Ir al contenido

Mala hierba/Parte I/III

De Wikisource, la biblioteca libre.
II
Mala hierba
de Pío Baroja
III
IV

III

La Europea y La Benefactora - Una colocación extraña

Volvió Manuel al estudio de Álex. Éste, incomodado con el muchacho por haberse ido del estudio sin despedirse, no quiso que se quedara allí de nuevo.

Preguntaron los bohemios que se reunían en el taller por la vida de Bernardo, y se hicieron una porción de comentarios humorísticos acerca de la suerte que el destino reservaba a la cabeza del fotógrafo.

-¿De manera que Roberto le revelaba los clisés? -dijo uno.

-Sí.

-Le retocaba las placas y la mujer -añadió otro.

-¡Qué sinvergüenza es el tal Bernardo!

-No, es un filósofo de la escuela de Cándido. Ser cornudo y cultivar la huerta. Es la verdadera felicidad.

-¿Y tú qué vas a hacer? -preguntó Álex irónicamente a Manuel.

-No sé; buscaré una colocación.

-Hombre, ¿ustedes conocen a un señor don Bonifacio Mingote, que vive en el tercer piso de esta casa? -dijo don Servando Arzubiaga, el hombre enjuto e indiferente.

-No.

-Es un agente de colocaciones. No debe de tenerlas muy buenas cuando no se ha colocado él. Yo le conozco del periódico; antes era representante de unas aguas minerales, y solía llevar anuncios. Me habló el otro día de que necesitaba un chico.

Véanle ustedes -replicó Álex.

-¿Tú no aspiras a ser grande de España, verdad? -preguntó don Servando a Manuel, con una sonrisa entre irónica y bondadosa.

-No, ni usted tampoco -dijo desenfadado Manuel.

Don Servando se echó a reír.

-Si quieres, le veremos a ese Mingote. ¿Vamos ahora mismo?

-Vamos, si usted quiere.

Bajaron al tercero de la casa, llamaron en una puerta y les hicieron pasar a un comedor estrecho. Preguntaron por el agente, y una criada zarrapastrosa les mostró una puerta. Llamó don Servando con los nudillos, y al oír: «¡Adelante!», que dijeron de dentro, pasaron los dos al interior del cuarto.

Un hombre gordo, de bigote grueso y pintado, envuelto en un mantón de mujer, que iba y venía, hablando y accionando con un junquillo en la mano derecha, se detuvo, y, abriendo los brazos con grandes extremos y en un tono teatral, exclamó:

-¡Oh, mi señor don Servando! ¡Tanto bueno por aquí!

Después miró al techo, y de la misma manera afectada, añadió:

-¿Qué le trae por este cuarto al ilustre escritor, noctámbulo empedernido, a horas tan tempranas?

Don Servando contó al señor gordo, el propio don Bonifacio Mingote, lo que le llevaba por allá.

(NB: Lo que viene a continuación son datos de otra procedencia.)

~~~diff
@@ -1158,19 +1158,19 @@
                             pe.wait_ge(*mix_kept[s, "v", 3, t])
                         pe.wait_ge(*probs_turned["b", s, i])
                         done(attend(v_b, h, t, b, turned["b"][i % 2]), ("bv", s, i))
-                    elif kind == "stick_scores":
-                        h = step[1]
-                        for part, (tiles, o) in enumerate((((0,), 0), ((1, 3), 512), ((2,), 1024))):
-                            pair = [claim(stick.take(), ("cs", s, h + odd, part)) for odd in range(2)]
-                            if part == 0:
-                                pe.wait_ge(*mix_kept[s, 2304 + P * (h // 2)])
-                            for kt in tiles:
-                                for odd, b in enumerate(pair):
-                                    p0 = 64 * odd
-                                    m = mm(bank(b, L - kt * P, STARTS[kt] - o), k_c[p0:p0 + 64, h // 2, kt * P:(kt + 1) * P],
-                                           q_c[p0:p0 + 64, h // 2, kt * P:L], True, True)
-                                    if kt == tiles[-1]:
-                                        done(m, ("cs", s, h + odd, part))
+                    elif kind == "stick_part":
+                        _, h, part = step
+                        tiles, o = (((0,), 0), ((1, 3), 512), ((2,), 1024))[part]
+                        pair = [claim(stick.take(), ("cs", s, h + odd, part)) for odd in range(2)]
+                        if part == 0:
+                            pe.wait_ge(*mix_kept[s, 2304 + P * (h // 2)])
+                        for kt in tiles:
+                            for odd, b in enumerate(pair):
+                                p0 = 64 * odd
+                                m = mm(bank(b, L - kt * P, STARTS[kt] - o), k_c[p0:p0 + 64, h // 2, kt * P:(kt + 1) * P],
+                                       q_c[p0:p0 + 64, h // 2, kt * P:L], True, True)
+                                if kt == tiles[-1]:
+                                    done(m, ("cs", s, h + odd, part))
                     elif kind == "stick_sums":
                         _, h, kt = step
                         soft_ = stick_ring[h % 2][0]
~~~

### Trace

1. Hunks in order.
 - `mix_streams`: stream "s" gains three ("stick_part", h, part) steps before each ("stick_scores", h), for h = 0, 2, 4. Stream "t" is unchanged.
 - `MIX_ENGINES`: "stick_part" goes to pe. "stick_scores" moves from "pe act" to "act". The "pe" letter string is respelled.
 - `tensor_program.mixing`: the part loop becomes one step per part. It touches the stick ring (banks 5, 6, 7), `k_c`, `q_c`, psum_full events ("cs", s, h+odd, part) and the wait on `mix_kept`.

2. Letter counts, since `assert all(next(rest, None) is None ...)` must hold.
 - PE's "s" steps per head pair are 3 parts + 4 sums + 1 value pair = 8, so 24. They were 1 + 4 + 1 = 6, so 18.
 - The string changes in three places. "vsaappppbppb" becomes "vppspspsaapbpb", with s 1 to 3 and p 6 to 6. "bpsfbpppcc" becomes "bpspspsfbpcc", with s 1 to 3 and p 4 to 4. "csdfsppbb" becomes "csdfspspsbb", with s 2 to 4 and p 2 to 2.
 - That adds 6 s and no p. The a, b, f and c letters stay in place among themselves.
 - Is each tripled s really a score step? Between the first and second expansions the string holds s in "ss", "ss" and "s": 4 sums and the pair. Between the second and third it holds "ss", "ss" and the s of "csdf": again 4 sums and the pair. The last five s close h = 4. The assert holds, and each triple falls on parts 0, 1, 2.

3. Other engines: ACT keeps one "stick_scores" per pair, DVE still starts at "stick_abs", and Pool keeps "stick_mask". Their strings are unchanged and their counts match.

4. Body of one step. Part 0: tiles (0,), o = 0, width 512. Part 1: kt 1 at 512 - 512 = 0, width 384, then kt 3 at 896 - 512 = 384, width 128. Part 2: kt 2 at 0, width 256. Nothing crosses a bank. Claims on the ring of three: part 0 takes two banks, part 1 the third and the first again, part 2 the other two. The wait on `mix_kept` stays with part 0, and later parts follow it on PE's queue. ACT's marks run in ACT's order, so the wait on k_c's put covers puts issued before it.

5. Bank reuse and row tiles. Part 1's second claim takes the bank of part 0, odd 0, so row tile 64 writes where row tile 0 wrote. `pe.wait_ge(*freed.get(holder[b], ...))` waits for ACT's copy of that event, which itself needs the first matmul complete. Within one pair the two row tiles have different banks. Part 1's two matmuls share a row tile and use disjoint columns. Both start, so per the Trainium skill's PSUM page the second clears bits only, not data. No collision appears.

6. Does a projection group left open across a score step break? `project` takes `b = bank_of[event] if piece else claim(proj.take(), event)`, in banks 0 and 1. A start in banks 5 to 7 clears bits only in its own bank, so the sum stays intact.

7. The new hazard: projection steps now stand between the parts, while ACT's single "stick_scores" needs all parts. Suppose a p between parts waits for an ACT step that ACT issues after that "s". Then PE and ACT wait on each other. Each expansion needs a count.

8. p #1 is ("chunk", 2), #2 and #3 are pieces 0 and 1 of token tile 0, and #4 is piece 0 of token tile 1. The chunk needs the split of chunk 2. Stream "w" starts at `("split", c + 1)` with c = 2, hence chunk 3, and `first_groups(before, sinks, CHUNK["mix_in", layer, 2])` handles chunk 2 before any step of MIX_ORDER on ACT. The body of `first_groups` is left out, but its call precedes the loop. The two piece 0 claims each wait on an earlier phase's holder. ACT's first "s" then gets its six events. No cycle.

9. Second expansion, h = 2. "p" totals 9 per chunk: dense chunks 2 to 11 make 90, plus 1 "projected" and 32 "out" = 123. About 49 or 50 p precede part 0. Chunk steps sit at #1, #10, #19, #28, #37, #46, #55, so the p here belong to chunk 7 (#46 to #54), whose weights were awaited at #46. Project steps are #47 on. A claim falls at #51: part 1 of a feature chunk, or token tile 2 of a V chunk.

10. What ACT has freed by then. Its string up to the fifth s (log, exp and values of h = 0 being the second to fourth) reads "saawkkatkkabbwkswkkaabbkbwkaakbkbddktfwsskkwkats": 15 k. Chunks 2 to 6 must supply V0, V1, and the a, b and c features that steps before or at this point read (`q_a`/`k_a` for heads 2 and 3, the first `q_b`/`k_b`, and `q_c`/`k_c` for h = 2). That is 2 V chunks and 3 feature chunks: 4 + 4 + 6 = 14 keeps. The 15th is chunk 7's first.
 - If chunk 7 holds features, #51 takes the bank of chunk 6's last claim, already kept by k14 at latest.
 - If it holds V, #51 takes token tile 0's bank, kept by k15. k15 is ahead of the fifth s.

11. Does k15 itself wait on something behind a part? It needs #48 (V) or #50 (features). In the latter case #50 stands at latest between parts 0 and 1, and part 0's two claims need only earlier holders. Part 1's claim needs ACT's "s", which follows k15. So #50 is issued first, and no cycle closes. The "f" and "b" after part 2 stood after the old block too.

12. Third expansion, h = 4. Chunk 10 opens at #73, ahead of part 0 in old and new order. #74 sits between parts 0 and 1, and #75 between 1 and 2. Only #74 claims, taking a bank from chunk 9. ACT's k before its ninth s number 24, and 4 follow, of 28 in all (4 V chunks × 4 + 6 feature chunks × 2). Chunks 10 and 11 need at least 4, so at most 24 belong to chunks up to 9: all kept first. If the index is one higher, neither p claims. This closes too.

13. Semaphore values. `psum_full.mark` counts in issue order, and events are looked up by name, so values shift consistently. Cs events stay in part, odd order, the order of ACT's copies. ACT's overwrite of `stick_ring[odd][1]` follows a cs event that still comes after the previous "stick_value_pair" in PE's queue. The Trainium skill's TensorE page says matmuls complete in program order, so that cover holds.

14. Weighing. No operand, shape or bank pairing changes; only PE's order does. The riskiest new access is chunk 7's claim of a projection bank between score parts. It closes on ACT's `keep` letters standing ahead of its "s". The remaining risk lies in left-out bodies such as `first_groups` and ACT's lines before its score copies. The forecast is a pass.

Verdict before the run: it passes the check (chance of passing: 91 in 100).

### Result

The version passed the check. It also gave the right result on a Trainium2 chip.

En tanto, un hombre feo, con unos brazos de muñeco y una cabeza de chino, sucio y enfermo, colocó la pluma sobre la oreja y se puso a frotarse las manos con aire de satisfacción.

El cuarto era nauseabundo, atestado de anuncios rotos, grandes y pequeños, pegados a la pared; en un rincón había una cama estrecha y sin hacer; tres sillas destripadas, con la crin al descubierto, y en medio, un brasero cubierto con una alambrera, encima de la cual se secaban dos calcetines sucios.

-Por ahora no puedo asegurar nada —dijo el agente de negocios a don Servando, después de oír sus explicaciones-, mañana lo sabré; pero tengo un buen asunto entre manos.

-Ya ves lo que dice este señor -indicó don Servando a Manuel-; mañana ven por aquí.

-¿Tú sabes escribir? -preguntó el señor Mingote al muchacho.

-Sí, señor.

-¿Con ortografía?

-Algunas palabras quizá no sepa...

-A. mí me pasa lo mismo. Los hombres verdaderamente grandes despreciamos esas cosas verdaderamente pequeñas. Ponte a trabajar aquí -y puso una silla al otro lado de la mesa donde escribía el hombre amarillo-. Este trabajo -añadió- será el pago del servicio que te voy a prestar buscándote una colocación pistonuda.

-Señor Mingote -exclamó don Servando-, muchas gracias por todo.

-¡Señor don Servando! ¡Siempre a sus órdenes! —contestó el agente de negocios y de colocaciones, revirando uno de los ojos que se le desviaba y haciendo una solemne reverencia.

Manuel se sentó a la mesa, tomó la pluma, la mojó en el tinteto y esperó.

-Vete poniendo un nombre de éstos en cada circular -le dijo Mingote, dándole una lista y un paquete de circulares.

La letra del agente era defectuosa y mal hecha, de hombre que apenas sabe escribir. La circular ponía lo siguiente:

LA EUROPEA

AGENCIA DE NEGOCIOS Y DE COLOCACIONES DE BONIFACIO DE MINGOTE.

En ella se ofrecía a las diversas clases sociales toda clase de artículos, de representaciones y de colocaciones.

Se compraban a bajo precio medicamentos, carnes, hules, frutas, mariscos, coronas fúnebres, dentaduras postizas, sombreros de señora; se analizaban esputos y orinas; se buscaban amas de cría garantizadas; se proporcionaban apuntes de asignaturas de derecho, de medicina y carreras especiales; se ofrecían capitales, préstamos, hipotecas; se ponían anuncios monstruosos, sensacionales, emocionantes, y todos estos servicios y muchísimos más se hacían por una tarifa mínima, ridícula de puro exigua.

Manuel se puso a copiar con su mejor letra los nombres en las circulares y en los sobres.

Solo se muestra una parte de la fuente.